周絮无法控制的回忆起三个小时前发生的事,心情仍然平复不下来,做了几年警察,他还是第一次有这样胆寒的感觉。
不是说他以前没怕过,面对穷凶极恶的歹徒时,他也会怕,也会怯,但他怕的不是歹徒本身,更多的是随之带来的社会影响。而且更重要的是,以前不管遇到怎样的对手,他从来都不是没有准备的,单枪匹马的在面对。因为他的身份不是一个人,而是暴力执法机构。
但这次不一样,周絮打开淋浴,站在水流下,深沉地呼吸着。
这次的敌人似乎真的是看不见的鬼,他给人的感觉就像是一条冰冷的毒蛇缠绕在自己背上嘶嘶作响,一边缓慢游移,一边吐着细长而分叉的信子,不停的划过身体的每一处,令人恶心又心悸。想伸手去抓它,却滑腻的怎么也抓不住,停下来想喘口气,一低头却发现蛇信已在唇边。
这种被窥视的无力感真是糟糕透了,周絮伸手用力搓着手臂肌肉,似乎想把这种感觉从身上抹去,摩擦间水珠被溅的到处都是。
忽然,周絮关掉水猛的扭过头,盯着浴室的门,静静地听着。他好像听到门外有些动静,他不确定是正常的噪音还是别的什么东西,他抓着毛巾的手渐渐收紧。
“呼呼——”一阵风吹过,窗户被震动的发出一阵响声,周絮看了一下门,长长地呼出一口气,自嘲的笑了。这里是警局,门口有人值班,监控到处都是,他还在害怕什么。
果然,在警局住了两星期,周絮再没有收到过照片以及任何来自于鬼的东西,而那种若有似无的被窥视的感觉似乎也渐渐消失了。

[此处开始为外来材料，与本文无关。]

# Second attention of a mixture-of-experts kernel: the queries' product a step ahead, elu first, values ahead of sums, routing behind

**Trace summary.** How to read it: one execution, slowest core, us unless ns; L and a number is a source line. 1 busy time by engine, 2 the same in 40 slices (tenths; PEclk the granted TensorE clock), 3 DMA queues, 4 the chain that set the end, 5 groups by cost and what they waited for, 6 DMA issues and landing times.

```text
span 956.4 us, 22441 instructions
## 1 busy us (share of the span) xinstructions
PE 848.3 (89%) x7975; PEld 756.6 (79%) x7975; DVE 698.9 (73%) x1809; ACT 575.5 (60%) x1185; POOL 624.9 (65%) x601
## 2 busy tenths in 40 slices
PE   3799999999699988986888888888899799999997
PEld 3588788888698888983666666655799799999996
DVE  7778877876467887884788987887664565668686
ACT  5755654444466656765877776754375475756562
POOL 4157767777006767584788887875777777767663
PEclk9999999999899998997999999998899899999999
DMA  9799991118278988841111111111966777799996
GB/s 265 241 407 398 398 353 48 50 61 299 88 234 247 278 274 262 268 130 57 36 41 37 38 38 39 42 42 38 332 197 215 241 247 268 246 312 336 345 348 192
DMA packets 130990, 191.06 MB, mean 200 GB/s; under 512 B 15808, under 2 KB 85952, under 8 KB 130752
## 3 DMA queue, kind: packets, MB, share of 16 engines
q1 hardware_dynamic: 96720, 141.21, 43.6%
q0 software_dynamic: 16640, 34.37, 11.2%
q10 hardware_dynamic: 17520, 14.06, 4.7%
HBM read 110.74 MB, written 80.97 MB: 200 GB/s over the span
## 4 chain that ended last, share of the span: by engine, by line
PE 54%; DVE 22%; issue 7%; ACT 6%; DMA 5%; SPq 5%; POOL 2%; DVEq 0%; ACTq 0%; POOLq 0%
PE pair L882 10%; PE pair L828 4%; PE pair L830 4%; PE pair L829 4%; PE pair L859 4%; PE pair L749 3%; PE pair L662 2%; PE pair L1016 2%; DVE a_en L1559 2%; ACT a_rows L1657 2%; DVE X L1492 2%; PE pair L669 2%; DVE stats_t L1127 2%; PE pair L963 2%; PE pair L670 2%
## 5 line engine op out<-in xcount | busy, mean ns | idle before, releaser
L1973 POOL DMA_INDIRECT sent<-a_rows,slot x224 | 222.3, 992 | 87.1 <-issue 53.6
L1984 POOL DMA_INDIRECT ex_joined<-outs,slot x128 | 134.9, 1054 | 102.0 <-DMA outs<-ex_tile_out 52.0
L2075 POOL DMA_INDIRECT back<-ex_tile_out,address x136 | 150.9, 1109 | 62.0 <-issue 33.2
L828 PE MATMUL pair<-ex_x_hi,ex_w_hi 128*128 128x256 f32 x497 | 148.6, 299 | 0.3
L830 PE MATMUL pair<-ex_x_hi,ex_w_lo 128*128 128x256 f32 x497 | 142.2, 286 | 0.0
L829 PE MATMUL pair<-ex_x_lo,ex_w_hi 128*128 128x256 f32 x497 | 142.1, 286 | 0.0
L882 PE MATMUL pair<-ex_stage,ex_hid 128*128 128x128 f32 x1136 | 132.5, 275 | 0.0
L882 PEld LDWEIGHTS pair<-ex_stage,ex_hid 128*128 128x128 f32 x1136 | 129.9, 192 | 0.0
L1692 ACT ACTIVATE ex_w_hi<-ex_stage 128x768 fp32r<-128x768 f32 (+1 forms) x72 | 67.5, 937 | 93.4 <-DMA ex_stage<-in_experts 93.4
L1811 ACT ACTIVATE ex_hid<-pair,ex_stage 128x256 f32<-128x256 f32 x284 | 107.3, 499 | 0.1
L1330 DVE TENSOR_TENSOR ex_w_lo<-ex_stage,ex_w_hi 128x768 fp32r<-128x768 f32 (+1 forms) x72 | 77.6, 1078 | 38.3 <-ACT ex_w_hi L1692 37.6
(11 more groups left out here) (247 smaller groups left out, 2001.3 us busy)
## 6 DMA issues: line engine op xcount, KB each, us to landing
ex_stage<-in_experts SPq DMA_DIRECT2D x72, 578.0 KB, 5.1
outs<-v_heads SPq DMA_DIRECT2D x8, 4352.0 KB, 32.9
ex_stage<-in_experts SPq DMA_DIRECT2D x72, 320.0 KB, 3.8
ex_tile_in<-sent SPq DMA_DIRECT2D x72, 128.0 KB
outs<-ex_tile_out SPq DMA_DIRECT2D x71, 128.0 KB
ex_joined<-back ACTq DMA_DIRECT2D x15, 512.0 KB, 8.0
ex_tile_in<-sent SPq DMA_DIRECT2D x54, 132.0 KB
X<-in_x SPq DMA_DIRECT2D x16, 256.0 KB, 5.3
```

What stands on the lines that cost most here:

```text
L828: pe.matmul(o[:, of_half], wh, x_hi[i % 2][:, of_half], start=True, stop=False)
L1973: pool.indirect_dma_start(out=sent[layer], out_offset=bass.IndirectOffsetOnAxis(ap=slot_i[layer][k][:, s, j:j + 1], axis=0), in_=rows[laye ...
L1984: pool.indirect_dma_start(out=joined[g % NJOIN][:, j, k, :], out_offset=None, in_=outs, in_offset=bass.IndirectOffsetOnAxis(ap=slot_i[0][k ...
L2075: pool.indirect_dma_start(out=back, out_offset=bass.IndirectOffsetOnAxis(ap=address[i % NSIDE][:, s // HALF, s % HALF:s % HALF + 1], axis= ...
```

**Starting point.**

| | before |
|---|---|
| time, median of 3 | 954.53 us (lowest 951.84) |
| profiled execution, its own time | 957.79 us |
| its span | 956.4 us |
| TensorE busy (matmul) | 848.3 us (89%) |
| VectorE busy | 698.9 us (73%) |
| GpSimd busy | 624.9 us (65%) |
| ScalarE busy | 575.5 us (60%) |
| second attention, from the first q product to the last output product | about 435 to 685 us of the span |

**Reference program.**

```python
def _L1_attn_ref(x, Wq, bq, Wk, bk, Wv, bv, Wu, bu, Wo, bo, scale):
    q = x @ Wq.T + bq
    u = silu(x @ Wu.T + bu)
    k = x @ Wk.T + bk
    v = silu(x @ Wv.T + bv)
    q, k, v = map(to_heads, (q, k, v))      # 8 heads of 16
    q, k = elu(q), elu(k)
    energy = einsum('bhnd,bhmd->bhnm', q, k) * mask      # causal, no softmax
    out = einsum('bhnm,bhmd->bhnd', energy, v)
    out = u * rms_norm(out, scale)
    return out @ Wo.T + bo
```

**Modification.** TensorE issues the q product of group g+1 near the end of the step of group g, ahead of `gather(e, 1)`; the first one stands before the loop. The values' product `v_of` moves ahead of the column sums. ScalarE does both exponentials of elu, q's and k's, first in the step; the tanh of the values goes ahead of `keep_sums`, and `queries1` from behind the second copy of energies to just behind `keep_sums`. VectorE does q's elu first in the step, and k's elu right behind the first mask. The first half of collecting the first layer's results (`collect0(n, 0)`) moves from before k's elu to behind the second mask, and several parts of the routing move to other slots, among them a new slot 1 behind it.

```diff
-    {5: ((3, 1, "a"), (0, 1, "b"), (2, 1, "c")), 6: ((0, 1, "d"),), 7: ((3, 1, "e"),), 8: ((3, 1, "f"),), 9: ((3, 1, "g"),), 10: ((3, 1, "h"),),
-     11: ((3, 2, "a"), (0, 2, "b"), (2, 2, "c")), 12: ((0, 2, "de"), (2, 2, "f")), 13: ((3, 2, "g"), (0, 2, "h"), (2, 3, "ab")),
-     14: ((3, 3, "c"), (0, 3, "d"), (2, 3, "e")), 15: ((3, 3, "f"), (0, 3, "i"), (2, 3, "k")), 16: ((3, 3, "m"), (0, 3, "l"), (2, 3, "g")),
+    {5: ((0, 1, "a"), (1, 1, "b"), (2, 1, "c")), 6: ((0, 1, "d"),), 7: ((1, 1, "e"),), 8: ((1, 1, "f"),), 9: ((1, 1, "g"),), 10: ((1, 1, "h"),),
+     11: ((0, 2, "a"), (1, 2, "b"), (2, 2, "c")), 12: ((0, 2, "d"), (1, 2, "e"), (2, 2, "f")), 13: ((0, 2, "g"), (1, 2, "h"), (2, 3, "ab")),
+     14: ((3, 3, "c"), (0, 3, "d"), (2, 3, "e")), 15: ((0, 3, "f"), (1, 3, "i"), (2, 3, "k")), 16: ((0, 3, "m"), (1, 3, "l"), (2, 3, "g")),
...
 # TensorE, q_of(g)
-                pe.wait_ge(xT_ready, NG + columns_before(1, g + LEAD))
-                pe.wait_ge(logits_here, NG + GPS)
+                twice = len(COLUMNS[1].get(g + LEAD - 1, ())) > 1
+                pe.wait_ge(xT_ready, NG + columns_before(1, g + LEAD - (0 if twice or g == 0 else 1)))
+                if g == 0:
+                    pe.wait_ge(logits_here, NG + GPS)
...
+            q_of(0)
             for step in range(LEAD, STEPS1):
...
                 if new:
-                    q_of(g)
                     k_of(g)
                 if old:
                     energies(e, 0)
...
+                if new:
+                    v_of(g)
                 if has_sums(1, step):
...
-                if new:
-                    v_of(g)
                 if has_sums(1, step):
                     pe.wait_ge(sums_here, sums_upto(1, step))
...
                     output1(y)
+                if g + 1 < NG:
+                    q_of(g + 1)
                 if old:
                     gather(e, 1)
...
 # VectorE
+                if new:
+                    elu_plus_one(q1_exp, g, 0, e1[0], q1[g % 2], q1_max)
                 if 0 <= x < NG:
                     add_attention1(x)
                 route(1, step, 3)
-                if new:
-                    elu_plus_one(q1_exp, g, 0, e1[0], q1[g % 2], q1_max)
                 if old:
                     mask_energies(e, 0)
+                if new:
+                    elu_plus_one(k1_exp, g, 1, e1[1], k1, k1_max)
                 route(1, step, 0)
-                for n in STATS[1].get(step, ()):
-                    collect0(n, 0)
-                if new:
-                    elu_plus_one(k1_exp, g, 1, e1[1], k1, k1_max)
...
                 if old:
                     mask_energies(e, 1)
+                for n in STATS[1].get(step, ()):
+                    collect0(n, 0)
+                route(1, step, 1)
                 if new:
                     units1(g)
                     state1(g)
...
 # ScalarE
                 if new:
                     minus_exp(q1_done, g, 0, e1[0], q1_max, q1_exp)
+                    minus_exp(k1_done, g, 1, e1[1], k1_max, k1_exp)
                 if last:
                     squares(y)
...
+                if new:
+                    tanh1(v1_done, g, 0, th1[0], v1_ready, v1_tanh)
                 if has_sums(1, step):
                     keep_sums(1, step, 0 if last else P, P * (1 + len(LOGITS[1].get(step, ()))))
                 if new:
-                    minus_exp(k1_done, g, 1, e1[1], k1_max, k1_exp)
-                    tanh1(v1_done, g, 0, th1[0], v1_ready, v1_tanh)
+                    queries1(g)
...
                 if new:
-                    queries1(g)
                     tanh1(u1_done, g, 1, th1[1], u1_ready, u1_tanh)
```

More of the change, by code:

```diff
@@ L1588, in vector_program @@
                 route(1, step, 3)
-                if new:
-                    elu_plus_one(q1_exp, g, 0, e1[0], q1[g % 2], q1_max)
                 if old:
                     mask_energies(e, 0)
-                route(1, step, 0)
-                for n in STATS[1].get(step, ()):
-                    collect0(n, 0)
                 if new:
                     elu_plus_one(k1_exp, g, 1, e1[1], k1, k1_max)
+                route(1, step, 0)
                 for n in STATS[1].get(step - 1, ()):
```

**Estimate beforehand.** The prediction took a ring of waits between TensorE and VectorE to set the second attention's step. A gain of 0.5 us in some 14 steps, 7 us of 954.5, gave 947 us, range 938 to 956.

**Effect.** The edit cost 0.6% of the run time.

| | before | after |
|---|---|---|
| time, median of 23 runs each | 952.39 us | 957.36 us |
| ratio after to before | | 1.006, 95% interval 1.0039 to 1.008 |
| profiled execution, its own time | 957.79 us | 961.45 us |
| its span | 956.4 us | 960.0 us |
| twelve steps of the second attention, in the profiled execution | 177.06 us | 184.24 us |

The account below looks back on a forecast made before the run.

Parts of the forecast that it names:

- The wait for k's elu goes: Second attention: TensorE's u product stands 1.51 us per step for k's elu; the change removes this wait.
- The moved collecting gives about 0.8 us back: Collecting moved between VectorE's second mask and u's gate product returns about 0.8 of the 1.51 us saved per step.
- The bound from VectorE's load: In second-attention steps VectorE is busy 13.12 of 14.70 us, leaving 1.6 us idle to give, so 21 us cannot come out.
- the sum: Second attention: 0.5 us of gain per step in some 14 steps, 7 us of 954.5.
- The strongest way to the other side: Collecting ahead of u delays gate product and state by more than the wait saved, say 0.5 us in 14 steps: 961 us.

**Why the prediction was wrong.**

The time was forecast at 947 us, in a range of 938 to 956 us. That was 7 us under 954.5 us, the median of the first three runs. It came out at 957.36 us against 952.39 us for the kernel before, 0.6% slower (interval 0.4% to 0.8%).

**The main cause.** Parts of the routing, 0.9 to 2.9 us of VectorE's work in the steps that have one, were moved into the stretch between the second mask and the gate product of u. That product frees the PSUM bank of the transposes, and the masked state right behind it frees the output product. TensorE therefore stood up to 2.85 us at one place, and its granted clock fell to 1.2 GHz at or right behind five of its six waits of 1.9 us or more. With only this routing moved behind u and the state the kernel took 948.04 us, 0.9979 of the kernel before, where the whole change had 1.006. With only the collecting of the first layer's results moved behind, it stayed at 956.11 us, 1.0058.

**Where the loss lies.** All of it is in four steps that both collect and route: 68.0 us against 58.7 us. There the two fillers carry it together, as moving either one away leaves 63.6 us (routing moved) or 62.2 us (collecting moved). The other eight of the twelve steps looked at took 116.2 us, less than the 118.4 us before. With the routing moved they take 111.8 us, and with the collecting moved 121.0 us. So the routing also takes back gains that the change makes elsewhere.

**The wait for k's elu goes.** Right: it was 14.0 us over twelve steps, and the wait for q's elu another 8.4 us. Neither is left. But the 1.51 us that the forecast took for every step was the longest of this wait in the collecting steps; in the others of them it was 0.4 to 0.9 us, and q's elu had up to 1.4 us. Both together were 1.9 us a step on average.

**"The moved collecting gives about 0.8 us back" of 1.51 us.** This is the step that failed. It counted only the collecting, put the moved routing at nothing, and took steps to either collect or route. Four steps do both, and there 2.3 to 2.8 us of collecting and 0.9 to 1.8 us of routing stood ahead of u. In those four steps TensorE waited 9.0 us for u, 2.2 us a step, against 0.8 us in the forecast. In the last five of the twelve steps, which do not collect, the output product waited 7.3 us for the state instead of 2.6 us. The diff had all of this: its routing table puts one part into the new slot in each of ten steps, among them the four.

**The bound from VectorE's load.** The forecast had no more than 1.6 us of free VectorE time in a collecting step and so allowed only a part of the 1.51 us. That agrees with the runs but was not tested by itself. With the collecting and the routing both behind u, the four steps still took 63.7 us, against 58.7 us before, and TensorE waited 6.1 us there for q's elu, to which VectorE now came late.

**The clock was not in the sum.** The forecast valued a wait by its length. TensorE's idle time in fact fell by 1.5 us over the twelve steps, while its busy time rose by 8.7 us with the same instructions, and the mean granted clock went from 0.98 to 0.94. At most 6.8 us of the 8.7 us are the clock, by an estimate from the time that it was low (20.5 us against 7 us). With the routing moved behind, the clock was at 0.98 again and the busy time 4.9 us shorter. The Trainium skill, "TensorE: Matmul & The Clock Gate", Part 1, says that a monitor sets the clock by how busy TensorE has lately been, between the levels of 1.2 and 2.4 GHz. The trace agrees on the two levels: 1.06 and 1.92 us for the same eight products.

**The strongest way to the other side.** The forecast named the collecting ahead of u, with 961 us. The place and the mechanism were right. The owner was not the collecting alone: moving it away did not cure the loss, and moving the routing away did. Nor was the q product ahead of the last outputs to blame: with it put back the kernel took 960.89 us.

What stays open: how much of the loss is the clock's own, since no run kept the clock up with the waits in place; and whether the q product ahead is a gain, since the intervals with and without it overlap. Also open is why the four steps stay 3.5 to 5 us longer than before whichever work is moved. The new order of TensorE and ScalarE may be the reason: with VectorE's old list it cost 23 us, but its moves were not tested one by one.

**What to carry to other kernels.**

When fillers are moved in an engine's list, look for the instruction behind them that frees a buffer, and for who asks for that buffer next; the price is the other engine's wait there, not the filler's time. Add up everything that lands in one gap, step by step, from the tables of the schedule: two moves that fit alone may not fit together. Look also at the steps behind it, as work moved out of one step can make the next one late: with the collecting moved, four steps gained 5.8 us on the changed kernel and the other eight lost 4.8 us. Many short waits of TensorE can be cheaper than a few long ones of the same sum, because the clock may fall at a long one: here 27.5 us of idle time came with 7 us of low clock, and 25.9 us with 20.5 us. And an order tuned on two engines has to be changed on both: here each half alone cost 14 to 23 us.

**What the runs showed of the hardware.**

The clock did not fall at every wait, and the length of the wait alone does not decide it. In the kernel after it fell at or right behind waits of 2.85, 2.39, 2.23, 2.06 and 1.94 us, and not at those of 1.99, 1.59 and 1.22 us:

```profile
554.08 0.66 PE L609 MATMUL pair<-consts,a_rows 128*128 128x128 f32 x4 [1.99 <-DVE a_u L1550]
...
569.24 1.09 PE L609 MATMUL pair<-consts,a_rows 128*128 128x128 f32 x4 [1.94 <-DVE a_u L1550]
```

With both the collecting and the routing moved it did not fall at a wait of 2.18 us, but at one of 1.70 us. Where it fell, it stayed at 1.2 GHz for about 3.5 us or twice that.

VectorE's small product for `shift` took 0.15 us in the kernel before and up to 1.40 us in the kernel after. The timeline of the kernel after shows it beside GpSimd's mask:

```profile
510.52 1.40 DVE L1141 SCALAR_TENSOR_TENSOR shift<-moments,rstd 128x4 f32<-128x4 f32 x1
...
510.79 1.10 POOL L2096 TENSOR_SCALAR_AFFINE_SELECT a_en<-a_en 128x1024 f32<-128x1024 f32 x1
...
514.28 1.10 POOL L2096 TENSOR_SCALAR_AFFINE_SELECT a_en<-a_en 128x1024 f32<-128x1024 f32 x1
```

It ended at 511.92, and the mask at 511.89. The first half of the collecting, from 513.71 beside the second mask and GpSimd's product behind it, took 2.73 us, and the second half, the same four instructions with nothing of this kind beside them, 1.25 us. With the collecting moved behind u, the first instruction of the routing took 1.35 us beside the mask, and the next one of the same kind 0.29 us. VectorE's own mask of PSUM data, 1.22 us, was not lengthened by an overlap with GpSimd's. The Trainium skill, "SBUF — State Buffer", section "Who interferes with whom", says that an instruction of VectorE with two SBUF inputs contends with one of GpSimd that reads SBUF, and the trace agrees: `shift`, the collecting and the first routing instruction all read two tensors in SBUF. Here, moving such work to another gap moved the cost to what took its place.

因为警局难度很大,所以鬼放弃了是吗?周絮猜测,又或许是鬼最终还是觉得大男人没什么意思,想开了?
但不管什么原因,事情似乎开始在往好的方向发展,这是周絮乐于见到的。
无独有偶,局里一直在追查的抢劫案嫌疑人也有了眉目。前两天交警在西郊高速公路东南路段发现了一辆可疑车辆,要求其停车受检时司机突然开车加速,冲毁路障后逃离。